20) a handwritten sheet of Yu-Gi-Oh card prices from when I was selling them on Ebay about a year ago--I still remember selling that B. Skull Dragon Card: who pays $30 for these things!

21) a word-search/flyer from the Macaroni Grill restaurant in Victoria that our family went to in August 2004 to celebrate both Jen's birthdays

22) two photocopies of the article from Canadian Living magazine where Heather is interviewed about her volunteer time at the orphanage in Kathmandu, Nepal. I have an original copy of the article already so I don't need these also.

23) some vague jotted notes on how to insert pictures into a text article using Microsoft Word--nowadays the only time I add pictures to things is on Blogger

24) a flyer for an EarthMonkey Entertainment EQUINOX event on St. Patrick's Day of some unspecified year. I didn't go, so I think I must have saved it for the Brian Froud fairy artwork on it. Possibly some fire-dancers I know were performing there.

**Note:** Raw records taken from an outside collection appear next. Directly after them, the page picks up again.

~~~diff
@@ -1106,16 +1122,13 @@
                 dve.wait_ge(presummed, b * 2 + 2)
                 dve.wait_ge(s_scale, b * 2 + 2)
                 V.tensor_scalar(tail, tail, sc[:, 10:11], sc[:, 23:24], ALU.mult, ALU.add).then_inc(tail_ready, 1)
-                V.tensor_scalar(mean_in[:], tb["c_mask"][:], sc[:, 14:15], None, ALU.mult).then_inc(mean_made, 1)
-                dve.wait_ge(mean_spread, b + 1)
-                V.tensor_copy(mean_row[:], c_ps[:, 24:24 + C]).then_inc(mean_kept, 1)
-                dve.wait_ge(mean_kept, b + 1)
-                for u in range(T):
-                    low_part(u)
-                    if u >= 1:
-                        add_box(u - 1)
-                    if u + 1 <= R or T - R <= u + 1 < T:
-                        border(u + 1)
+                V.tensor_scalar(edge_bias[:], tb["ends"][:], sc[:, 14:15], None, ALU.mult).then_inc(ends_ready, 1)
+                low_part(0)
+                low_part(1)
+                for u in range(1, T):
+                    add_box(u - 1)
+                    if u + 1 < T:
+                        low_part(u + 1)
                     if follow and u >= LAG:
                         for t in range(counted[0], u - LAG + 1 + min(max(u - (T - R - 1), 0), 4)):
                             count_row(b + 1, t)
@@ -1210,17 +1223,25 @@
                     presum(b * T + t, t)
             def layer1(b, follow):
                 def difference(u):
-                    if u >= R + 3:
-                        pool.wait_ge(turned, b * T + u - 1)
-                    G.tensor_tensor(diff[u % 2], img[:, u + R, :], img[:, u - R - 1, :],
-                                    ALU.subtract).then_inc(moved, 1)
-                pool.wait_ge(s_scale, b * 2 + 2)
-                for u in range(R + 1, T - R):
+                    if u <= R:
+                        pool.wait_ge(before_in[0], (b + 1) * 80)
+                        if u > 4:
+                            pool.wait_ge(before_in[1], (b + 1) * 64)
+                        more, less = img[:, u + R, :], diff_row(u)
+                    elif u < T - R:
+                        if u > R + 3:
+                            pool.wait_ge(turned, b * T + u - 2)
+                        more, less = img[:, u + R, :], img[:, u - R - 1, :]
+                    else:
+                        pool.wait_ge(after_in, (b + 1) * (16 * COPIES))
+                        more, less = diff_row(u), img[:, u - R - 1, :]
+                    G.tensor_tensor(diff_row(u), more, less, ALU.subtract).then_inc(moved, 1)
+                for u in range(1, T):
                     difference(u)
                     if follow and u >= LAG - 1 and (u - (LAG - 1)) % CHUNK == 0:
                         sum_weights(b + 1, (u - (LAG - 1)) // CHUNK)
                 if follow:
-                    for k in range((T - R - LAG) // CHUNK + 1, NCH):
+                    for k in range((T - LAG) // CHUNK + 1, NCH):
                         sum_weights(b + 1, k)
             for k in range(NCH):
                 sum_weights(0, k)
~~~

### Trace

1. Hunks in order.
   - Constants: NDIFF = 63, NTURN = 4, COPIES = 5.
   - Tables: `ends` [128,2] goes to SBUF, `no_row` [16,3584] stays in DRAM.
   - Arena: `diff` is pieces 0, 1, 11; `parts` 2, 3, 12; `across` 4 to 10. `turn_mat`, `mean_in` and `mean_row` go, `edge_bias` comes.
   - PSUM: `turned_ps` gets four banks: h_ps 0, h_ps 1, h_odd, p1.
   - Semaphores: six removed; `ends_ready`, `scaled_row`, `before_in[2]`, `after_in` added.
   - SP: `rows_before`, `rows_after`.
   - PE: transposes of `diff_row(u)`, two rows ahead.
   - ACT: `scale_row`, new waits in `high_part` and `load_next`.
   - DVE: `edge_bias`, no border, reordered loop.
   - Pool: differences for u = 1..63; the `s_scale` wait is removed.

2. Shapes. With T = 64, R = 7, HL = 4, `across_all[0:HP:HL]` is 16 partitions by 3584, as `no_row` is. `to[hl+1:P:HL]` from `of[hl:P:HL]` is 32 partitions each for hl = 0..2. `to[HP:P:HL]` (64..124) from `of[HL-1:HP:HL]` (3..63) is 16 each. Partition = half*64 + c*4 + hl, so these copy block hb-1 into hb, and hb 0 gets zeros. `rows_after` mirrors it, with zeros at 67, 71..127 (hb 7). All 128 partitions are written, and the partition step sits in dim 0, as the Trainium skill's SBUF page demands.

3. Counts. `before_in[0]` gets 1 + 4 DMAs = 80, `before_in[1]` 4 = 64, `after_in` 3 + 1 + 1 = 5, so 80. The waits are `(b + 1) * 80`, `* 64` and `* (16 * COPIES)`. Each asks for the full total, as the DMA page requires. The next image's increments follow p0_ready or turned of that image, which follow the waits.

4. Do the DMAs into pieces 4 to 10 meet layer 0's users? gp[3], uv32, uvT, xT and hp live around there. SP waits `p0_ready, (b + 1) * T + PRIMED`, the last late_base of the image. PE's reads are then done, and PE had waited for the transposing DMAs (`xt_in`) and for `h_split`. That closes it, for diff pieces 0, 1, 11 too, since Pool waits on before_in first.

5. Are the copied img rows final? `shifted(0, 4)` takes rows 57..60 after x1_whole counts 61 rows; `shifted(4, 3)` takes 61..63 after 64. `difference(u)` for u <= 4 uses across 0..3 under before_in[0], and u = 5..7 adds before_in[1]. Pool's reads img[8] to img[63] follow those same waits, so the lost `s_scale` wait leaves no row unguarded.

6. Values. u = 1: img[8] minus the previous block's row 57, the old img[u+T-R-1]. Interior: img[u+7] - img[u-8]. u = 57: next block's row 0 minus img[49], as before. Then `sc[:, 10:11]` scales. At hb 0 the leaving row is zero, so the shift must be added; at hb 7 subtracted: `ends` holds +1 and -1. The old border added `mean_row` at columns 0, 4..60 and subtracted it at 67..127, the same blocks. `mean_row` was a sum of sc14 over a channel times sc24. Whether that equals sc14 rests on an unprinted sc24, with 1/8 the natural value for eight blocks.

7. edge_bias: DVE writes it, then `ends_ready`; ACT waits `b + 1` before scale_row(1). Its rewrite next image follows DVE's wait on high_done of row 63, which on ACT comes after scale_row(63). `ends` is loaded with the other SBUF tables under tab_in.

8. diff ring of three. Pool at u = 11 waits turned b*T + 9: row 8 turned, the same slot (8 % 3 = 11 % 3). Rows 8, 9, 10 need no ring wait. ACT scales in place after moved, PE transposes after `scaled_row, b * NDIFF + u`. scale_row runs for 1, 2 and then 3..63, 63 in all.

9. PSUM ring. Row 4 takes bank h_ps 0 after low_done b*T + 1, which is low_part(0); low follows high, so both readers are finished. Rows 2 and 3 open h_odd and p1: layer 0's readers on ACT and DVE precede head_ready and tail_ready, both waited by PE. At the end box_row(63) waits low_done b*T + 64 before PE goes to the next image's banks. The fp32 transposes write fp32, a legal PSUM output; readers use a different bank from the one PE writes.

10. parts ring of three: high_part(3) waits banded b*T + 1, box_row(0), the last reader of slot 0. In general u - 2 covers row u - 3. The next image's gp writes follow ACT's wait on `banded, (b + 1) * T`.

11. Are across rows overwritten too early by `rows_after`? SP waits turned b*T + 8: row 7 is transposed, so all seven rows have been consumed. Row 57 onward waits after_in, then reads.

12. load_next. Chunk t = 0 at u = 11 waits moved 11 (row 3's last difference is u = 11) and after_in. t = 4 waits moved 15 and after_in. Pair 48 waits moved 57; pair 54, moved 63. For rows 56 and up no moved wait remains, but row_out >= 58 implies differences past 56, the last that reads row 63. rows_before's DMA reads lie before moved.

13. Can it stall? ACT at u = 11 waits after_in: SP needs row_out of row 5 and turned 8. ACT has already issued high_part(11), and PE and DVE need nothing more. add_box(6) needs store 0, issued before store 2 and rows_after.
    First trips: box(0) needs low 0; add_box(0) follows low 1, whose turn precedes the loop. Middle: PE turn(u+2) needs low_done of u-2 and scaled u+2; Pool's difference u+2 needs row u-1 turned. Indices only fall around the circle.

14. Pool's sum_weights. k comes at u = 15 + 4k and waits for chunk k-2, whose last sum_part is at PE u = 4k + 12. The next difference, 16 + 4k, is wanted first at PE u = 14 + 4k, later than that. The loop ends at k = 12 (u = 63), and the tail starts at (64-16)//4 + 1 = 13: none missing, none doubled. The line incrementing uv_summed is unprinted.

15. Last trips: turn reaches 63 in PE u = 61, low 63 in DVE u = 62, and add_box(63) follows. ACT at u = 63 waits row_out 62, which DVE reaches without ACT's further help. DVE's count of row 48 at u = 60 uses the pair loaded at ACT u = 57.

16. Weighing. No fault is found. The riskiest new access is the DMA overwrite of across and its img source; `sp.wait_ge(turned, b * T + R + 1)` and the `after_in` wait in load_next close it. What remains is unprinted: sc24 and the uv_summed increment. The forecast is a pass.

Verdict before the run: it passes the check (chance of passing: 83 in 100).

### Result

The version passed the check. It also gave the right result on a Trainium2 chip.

25) a map of Merville I printed out in 2004, probably so I could find my way to a Solstice celebration out in the boonies

26) some notes on Vancouver Island author Jack Hodgins, for an English literature course I did in 2003 to finish my Associate of Arts Degree--for some reason I have scribbled the quote " It takes a child to raze a village" at the bottom of the paper.

27) a thankyou card from this past summer from our neighbours Brig and Chris for our "willingness to help us with our shed--you were a great encouragement to us. You guys are great neighbours." They also brought us homemade muffins. Awwwwww! :)

28) a ChildHaven birthday card from "my other mother" :)

29) a business card from our real-estate agent Arlene from four years ago

And last, but not least...

30) The emailed results from my astronomy teacher Ron for the course I took in 2003:

Quizzes: 95.5%
Labs: 93.8%
Mid-Term: 87.8%
Final Exam: 86.4%
Total Course: 90.4%
Final Grade: A

I know why I kept this--I was very,very proud that I'd done so well on this course. I've always thought of myself as not very skilled in math, but this course proved I was a little brainier than I thought.

But now that I've shared my accomplishment with y'all, I think I'm okay letting this piece of paper go.

Spider Girl Starts a New Decluttering Blog


This is a sort of sister blog to my first blog, Spider in the Bathtub, which is daily reading for family and friends, in which I prattle on about any number of things as the fancy takes me.

But I'm not linking it, at least not yet, because I'm not sure that I want to share my junking out process with people who actually know me.

That's what I want to write about in this blog: letting go of all the clutter in my house and in my life. I may not be a text-book pack-rat but I've felt for a while that there is a lot of stuff that I'd like to let go of: paper, clothes, memorabilia, stuff that I'm not even sure why I've kept.And recently I've met some inspiring people and read some inspiring books that have made me decide to document the process. Why not?